Start of Block

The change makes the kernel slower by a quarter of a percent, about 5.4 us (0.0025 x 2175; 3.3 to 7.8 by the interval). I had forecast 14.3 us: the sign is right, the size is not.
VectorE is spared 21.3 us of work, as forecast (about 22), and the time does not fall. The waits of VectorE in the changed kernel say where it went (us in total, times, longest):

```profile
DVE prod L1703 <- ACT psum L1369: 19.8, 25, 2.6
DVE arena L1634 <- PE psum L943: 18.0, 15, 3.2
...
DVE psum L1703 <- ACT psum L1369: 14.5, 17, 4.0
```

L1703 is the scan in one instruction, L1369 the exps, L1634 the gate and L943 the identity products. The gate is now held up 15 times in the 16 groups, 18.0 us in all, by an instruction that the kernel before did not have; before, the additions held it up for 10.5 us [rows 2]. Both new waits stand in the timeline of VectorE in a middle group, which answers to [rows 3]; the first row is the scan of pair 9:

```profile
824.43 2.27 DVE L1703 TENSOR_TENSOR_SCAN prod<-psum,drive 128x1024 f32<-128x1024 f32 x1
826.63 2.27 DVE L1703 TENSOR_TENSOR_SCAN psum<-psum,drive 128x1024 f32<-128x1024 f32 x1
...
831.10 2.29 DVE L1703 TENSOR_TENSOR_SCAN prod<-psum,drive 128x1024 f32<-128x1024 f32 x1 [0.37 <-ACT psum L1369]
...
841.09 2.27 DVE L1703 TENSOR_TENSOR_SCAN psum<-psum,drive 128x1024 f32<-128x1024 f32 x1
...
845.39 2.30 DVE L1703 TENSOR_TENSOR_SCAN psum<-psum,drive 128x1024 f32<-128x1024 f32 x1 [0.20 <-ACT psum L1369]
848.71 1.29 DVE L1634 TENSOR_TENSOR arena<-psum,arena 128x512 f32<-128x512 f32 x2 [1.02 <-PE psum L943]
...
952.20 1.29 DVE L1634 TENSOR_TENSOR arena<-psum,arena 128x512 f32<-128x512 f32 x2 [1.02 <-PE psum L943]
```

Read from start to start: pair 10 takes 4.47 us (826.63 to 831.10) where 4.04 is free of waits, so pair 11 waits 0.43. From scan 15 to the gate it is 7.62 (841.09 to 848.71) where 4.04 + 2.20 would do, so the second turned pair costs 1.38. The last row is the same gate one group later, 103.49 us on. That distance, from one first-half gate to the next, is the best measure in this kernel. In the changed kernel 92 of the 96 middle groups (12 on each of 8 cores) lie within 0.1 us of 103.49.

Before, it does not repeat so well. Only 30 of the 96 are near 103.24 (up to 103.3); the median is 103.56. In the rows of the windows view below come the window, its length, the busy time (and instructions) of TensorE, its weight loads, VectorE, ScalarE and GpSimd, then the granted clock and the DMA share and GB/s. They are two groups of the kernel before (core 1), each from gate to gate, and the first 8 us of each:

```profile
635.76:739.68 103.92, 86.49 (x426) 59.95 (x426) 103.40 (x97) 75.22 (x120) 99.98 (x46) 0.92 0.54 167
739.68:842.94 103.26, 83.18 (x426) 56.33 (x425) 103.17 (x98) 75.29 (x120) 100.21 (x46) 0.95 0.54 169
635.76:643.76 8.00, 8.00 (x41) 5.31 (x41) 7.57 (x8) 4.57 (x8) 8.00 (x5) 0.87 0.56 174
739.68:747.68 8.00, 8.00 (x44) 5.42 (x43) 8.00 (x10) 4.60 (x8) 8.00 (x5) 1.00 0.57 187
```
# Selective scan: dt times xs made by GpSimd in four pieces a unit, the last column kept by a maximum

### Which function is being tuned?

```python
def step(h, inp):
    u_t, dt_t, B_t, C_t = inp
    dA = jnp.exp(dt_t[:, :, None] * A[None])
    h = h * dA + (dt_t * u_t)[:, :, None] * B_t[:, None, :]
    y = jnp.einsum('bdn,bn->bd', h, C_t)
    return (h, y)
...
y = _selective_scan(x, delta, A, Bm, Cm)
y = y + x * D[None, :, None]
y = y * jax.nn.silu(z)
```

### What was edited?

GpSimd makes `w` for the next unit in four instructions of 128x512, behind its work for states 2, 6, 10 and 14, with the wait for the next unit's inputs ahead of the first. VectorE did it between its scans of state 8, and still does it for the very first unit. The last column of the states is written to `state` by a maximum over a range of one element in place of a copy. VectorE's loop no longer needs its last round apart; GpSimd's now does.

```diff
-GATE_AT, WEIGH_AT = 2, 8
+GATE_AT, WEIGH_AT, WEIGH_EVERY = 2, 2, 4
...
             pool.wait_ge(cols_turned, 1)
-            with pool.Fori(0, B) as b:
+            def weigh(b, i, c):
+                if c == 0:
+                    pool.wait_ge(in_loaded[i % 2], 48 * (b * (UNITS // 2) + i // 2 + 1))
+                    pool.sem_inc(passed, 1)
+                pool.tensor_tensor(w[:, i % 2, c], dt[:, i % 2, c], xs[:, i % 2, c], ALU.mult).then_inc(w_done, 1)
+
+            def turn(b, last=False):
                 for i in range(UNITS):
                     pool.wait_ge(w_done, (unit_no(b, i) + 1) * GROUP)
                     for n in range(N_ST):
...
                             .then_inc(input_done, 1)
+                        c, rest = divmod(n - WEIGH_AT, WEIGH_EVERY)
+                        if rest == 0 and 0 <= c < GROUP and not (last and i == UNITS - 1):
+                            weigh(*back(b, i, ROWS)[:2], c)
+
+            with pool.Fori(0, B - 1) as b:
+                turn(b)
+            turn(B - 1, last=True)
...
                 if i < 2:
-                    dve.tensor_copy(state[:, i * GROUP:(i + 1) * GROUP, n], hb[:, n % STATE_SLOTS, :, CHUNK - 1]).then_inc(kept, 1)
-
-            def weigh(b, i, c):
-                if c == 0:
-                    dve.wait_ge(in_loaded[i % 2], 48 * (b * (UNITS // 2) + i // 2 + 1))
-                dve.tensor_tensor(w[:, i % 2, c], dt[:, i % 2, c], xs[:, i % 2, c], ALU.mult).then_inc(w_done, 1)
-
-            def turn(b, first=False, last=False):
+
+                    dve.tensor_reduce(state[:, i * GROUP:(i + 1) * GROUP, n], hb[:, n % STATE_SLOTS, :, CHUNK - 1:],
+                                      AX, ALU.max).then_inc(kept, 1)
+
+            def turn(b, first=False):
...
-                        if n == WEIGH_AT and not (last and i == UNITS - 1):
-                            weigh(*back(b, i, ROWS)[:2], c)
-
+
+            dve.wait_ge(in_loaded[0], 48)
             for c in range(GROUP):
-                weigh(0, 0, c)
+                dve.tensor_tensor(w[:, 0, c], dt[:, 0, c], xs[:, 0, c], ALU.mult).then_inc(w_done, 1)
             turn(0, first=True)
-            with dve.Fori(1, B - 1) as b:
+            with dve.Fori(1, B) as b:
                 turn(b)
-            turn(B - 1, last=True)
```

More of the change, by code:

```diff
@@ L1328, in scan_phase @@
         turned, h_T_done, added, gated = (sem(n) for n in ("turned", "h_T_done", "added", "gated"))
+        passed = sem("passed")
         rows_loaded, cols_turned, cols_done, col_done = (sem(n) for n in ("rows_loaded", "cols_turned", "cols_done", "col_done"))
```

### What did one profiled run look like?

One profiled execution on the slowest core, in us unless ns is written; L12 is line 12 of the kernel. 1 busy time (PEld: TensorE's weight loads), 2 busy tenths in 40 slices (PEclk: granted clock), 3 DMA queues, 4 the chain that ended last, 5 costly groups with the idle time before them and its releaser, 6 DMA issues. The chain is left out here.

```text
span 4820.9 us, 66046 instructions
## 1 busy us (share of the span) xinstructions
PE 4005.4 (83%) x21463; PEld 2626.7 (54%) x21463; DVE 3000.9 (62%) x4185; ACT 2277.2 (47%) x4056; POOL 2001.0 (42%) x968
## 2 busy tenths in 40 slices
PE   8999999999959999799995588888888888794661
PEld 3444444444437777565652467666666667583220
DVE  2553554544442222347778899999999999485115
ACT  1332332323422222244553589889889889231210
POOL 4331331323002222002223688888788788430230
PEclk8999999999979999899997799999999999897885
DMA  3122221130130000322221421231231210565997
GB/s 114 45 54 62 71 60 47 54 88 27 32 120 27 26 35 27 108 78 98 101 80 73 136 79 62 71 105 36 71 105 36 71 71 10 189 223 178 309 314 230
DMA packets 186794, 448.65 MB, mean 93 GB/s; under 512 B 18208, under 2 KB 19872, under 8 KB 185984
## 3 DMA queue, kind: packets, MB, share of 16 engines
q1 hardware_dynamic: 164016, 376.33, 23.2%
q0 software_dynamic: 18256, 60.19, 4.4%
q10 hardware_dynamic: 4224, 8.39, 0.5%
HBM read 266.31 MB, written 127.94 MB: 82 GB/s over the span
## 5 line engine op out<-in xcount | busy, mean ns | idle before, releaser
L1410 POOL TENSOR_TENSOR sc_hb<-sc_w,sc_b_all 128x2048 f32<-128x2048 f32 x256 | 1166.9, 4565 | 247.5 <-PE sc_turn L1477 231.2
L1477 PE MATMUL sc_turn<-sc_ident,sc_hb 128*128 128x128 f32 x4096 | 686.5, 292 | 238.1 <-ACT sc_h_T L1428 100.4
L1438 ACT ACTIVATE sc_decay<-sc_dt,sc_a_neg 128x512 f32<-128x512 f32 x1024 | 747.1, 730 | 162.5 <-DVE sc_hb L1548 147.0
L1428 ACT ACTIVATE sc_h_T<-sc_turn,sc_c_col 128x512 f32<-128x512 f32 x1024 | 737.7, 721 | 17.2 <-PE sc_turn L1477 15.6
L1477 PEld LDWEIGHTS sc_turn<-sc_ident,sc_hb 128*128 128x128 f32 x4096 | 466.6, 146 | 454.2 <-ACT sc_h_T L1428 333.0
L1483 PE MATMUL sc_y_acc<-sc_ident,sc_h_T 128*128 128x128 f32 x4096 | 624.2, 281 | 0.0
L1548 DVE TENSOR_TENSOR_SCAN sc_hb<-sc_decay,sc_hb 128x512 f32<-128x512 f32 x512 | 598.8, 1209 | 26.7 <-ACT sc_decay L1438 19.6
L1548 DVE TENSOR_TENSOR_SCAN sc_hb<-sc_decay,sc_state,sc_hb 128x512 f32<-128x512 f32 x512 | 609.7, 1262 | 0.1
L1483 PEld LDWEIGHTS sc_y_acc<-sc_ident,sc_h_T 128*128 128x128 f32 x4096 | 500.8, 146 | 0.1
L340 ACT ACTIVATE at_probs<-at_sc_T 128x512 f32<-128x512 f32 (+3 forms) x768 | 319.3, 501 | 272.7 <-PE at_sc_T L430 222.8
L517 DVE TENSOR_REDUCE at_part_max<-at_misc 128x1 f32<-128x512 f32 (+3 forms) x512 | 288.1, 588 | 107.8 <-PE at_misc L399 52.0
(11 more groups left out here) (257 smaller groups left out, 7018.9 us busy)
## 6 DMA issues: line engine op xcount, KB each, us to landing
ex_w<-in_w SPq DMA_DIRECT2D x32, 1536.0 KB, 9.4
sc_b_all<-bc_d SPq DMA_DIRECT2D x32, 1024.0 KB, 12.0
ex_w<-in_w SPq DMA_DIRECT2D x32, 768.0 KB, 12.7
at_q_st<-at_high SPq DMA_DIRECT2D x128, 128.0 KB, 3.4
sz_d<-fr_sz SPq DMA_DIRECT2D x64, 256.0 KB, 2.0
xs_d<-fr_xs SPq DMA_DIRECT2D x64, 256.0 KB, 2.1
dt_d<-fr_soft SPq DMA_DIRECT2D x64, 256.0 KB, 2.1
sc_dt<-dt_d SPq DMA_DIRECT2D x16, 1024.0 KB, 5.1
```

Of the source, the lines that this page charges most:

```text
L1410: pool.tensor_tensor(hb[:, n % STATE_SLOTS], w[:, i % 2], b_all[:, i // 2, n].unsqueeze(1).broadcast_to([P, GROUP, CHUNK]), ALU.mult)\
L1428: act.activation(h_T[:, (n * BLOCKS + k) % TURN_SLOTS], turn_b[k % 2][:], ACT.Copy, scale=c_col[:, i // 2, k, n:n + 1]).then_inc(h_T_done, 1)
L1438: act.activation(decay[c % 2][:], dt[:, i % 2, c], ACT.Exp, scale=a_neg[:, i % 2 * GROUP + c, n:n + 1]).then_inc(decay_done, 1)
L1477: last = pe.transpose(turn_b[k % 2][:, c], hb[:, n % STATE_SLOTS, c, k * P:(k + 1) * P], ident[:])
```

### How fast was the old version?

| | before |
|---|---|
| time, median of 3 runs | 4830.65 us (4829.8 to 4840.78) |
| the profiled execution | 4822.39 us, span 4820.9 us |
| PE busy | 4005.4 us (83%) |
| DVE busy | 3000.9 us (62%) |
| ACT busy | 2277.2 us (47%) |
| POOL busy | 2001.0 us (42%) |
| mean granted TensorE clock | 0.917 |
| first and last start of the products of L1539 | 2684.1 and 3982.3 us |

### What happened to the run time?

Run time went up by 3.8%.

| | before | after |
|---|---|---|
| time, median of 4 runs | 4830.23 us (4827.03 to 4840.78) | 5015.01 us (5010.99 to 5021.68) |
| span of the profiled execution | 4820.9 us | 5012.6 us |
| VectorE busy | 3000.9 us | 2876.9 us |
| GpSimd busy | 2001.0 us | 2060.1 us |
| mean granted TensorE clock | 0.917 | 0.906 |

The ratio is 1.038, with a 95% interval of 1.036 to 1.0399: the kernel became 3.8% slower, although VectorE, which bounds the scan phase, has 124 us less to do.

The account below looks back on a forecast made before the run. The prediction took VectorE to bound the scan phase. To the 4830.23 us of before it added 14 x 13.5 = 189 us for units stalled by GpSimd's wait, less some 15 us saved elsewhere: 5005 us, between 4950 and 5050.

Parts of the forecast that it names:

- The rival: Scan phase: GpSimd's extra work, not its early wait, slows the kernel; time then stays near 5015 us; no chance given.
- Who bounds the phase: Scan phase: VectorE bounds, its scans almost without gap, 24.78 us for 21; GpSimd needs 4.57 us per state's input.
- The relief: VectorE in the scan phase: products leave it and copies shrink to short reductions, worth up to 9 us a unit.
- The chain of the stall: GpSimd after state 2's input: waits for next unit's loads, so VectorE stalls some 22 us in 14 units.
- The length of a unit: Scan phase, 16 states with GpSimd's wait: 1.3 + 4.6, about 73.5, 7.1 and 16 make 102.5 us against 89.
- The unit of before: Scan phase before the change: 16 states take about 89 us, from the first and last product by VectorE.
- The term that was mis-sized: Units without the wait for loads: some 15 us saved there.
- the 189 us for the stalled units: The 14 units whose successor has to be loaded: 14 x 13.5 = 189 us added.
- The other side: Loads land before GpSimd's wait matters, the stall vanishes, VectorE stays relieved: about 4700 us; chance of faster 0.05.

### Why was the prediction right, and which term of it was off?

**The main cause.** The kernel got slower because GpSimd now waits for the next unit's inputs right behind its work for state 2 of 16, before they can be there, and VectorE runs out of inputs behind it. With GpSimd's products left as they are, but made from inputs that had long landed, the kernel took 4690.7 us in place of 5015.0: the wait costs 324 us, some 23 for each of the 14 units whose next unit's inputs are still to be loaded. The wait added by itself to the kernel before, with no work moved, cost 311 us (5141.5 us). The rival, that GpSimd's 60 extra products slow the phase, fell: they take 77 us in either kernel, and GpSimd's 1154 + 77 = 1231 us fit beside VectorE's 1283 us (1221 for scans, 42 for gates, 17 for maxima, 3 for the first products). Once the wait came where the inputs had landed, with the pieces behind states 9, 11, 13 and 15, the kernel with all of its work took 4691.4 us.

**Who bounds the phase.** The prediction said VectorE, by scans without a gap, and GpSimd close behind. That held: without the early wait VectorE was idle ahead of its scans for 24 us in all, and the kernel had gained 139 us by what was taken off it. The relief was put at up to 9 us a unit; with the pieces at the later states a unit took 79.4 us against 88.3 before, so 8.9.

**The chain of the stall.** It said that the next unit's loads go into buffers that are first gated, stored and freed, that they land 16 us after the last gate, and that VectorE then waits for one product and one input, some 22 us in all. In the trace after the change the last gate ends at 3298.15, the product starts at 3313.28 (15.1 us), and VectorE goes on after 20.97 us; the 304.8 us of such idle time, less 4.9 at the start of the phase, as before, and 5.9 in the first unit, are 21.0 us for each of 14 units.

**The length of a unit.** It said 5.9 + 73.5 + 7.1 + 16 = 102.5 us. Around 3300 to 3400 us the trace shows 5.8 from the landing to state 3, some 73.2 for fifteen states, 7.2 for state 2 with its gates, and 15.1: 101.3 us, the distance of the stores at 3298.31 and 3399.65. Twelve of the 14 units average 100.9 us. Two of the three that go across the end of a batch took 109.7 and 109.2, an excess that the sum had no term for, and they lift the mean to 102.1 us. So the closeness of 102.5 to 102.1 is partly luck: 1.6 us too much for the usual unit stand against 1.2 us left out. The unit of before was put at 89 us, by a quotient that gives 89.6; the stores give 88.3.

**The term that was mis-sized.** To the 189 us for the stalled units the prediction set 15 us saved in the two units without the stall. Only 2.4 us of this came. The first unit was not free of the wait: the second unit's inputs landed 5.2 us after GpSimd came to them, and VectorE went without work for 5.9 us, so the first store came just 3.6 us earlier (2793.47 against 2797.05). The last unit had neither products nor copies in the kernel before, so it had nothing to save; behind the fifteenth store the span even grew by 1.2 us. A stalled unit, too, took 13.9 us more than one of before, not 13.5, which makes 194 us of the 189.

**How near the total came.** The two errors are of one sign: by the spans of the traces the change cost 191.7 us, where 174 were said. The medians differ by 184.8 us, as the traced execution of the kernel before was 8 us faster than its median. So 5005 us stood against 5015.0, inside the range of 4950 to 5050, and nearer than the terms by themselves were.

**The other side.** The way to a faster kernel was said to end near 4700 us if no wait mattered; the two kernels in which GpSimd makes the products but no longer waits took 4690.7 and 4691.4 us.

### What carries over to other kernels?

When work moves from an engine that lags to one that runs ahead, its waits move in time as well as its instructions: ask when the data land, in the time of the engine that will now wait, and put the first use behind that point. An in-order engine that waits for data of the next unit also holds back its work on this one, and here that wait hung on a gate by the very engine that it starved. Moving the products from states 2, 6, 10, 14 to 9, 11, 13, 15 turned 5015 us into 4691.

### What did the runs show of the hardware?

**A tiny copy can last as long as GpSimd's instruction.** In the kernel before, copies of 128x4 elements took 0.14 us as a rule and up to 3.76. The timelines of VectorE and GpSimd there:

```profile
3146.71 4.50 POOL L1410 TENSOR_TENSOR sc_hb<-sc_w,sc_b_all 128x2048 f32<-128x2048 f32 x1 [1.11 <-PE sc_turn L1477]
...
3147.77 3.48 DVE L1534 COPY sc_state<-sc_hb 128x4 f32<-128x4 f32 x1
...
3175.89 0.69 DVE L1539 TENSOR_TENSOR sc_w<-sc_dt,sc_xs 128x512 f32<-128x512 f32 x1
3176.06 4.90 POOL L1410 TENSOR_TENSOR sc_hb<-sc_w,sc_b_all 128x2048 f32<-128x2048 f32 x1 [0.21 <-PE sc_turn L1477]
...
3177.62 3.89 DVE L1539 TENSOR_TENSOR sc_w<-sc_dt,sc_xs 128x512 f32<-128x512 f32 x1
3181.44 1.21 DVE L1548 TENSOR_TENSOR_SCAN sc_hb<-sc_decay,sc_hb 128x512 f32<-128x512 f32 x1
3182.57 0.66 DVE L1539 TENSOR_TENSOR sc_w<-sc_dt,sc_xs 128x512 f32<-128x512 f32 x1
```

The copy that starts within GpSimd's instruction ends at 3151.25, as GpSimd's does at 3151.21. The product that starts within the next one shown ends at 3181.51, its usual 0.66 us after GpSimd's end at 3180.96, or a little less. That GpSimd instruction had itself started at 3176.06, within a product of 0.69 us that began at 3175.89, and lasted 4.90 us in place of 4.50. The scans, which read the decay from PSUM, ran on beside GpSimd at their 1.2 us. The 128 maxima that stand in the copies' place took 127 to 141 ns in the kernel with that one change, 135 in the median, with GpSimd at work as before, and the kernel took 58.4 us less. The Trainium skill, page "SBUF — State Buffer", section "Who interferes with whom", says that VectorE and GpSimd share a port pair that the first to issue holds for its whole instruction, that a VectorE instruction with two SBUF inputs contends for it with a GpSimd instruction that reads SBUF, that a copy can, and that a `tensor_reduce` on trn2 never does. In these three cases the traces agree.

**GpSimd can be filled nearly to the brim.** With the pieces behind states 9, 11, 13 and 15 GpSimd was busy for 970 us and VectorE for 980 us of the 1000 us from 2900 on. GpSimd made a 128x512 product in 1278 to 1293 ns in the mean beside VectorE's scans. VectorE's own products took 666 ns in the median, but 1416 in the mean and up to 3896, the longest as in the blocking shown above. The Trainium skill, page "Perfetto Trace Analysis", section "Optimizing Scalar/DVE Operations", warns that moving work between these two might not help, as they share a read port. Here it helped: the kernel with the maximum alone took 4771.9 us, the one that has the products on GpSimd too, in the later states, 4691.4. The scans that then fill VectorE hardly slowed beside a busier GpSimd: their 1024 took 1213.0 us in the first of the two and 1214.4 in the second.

End of Block

**Requirement:** If a line of the data above holds the string "slices", count it, then give only the final number.

**Final answer:** 2